Read Playing With Her Heart Online
Authors: Lauren Blakely
“He’d better not be
calling, either.”
“He’s not.”
“I don’t even want
you to respond to any texts from him.”
“He doesn’t text me
anymore,” she says, raising her voice.
“Good. If he tries to
get in touch with you, you need to let me know.”
“What, so you can hit
him?”
“If I have to, I
will.”
“I know,” she says,
with a sigh. “I’m fine. You have to stop worrying about me.”
“What else would I
do, then? I just want you to be happy.”
“I could say the same
for you.”
“I am happy,” I
say, even though there’s a hollow ring to the words.
“What about you? Are
you being careful with your new show?”
I pick up a fork and
twirl it between my thumb and forefinger, looking away. “Yes,” I
mutter, because now she’s back to seeing right through me.
She presses her palms
together, almost as if she’s praying. “Please tell me you’re
not falling for some captivating young actress who’ll break your
heart again?”
I drop the fork.
“Oh, Davis,” she
says, worry etched in her features.
“Michele, I’m
fine,” I tell her, because it’s up to me to look out for her, not
the other way around. I look down at the menu, so she can’t read
the expression on my face that clearly says I’ve been busted.
“I don’t believe
you. I don’t want to see you get hurt again. I hate what Madeline
did to you.”
“She just left,
that’s all. Okay? Please, let’s stop investing this and her with
so much monumentality. Besides, it was a few years ago now.” I
don’t want to dwell on Madeline Blaine. I don’t want to revisit
all the promises we made, all the things we said to each other. Most
of all I don’t want to be reminded of how much it hurt when she
walked away soon after the play we worked on together ended.
You
gave me my first big break and for that I will be forever grateful,
but I don’t have time in my life for love.

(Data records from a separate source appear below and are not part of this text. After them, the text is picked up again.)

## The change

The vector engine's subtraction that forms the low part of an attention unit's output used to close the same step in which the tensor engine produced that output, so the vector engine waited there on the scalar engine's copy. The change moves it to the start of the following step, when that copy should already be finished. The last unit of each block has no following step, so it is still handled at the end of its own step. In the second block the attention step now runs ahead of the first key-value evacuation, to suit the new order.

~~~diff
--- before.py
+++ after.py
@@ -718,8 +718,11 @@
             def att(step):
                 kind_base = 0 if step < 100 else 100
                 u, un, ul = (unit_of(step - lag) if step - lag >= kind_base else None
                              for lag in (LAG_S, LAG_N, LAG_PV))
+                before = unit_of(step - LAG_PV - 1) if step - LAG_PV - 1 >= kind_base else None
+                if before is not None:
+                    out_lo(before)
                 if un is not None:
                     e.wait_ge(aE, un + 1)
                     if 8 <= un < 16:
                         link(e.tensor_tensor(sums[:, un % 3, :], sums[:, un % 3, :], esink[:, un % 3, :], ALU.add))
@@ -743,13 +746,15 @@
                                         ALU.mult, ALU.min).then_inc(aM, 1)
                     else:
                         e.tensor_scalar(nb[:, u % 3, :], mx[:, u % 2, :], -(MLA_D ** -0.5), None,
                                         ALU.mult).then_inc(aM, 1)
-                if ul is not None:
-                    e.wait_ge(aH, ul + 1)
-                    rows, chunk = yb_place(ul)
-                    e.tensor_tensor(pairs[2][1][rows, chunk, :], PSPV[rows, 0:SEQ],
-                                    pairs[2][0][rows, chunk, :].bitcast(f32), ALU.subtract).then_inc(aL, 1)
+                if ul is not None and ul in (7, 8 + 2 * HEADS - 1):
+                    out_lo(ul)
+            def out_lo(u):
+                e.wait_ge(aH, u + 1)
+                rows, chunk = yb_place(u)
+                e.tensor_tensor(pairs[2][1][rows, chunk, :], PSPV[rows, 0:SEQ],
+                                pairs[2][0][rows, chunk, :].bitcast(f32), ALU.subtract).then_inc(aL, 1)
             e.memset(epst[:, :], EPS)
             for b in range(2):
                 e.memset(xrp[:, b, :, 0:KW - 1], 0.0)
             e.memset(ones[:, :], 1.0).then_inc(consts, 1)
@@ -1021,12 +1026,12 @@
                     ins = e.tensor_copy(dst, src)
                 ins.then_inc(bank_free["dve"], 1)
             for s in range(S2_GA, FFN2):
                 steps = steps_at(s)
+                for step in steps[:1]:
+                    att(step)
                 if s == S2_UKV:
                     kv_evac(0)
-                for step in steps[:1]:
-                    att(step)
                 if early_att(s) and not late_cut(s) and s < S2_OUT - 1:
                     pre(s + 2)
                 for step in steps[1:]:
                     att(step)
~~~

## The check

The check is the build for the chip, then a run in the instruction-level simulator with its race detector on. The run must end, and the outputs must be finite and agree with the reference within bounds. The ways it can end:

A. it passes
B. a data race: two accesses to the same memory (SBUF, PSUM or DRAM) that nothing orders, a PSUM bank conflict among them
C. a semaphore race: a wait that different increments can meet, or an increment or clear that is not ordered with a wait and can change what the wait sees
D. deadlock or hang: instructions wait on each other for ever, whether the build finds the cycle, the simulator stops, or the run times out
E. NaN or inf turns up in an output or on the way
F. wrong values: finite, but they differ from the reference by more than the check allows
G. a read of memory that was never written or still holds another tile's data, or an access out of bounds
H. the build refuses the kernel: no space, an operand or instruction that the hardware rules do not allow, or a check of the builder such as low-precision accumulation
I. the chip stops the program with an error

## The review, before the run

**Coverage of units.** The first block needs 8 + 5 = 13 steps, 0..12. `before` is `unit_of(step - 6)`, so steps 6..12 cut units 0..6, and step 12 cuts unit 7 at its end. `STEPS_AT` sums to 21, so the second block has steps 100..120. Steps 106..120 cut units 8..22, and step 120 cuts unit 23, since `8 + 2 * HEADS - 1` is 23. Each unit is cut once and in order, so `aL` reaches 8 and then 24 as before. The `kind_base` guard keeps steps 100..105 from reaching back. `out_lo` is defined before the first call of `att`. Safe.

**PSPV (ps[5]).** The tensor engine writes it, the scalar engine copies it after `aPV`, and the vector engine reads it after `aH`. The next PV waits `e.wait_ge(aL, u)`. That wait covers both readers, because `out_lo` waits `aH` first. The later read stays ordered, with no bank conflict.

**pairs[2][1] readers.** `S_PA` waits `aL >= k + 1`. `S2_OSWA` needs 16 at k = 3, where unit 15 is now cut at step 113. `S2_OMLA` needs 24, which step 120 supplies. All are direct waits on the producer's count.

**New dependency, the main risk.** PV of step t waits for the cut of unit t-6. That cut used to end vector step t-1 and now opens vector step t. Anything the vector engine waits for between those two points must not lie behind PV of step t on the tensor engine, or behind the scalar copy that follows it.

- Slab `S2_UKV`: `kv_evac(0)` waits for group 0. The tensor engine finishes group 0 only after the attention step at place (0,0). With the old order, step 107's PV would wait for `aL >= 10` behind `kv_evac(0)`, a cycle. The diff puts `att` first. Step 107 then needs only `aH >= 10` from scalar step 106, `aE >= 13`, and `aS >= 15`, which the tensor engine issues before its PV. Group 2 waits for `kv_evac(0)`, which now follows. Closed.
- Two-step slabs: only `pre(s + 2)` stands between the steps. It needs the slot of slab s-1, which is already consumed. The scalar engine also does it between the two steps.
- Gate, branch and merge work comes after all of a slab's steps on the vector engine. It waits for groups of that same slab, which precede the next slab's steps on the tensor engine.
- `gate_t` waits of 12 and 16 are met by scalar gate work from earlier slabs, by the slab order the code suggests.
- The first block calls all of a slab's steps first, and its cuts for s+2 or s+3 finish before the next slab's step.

I need to focus on my
career and only on my career.
Then she went to LA and did just
that.
It’s not like I
expected a fucking plaque for having cast her, for having plucked her
out of the pile of young hopefuls. That’s my job, that’s what I
do. I would never expect her to owe me anything as her director.
As the man she fell in
love with though, I had hoped for a lot more than a cold goodbye
after the curtains fell. But that’s how it goes with actors. They
fall in love with their roles, they fall in love with the show, they
fall in love with you. Then it ends and they move on, because they
know how to turn emotions on and off.
“I read she was in
talks to do that new Steve Martin play. I’m totally not going to
see it, even though I love his work,” she says, as if she’s
making a solidarity statement by boycotting this show preemptively.
“Let’s talk about
something else. Health care reform or the impasse in Congress,” I
say sharply, because I need to shut this topic down. My sister is the
only person who really knows me. Sometimes I hate being known.
Sometimes I prefer the appearance I’ve carefully crafted with my
work.
My sister is insistent
though. She reaches her hand across the table to wrap it around mine.
“I know you worry about me, but I worry about you too. Just let me,
okay? You’re all I have.”
The waiter appears with
a plate of bread.
“Thank you,” I say
to him.
“But of course, sir.”
He leaves.
I grab a piece of bread
and bite into it. When I finish, I point to the bread. “You should
have some,” I say, reminding her to eat. She always forgets to when
she’s sad, and the last thing I want is for her to be sad for me.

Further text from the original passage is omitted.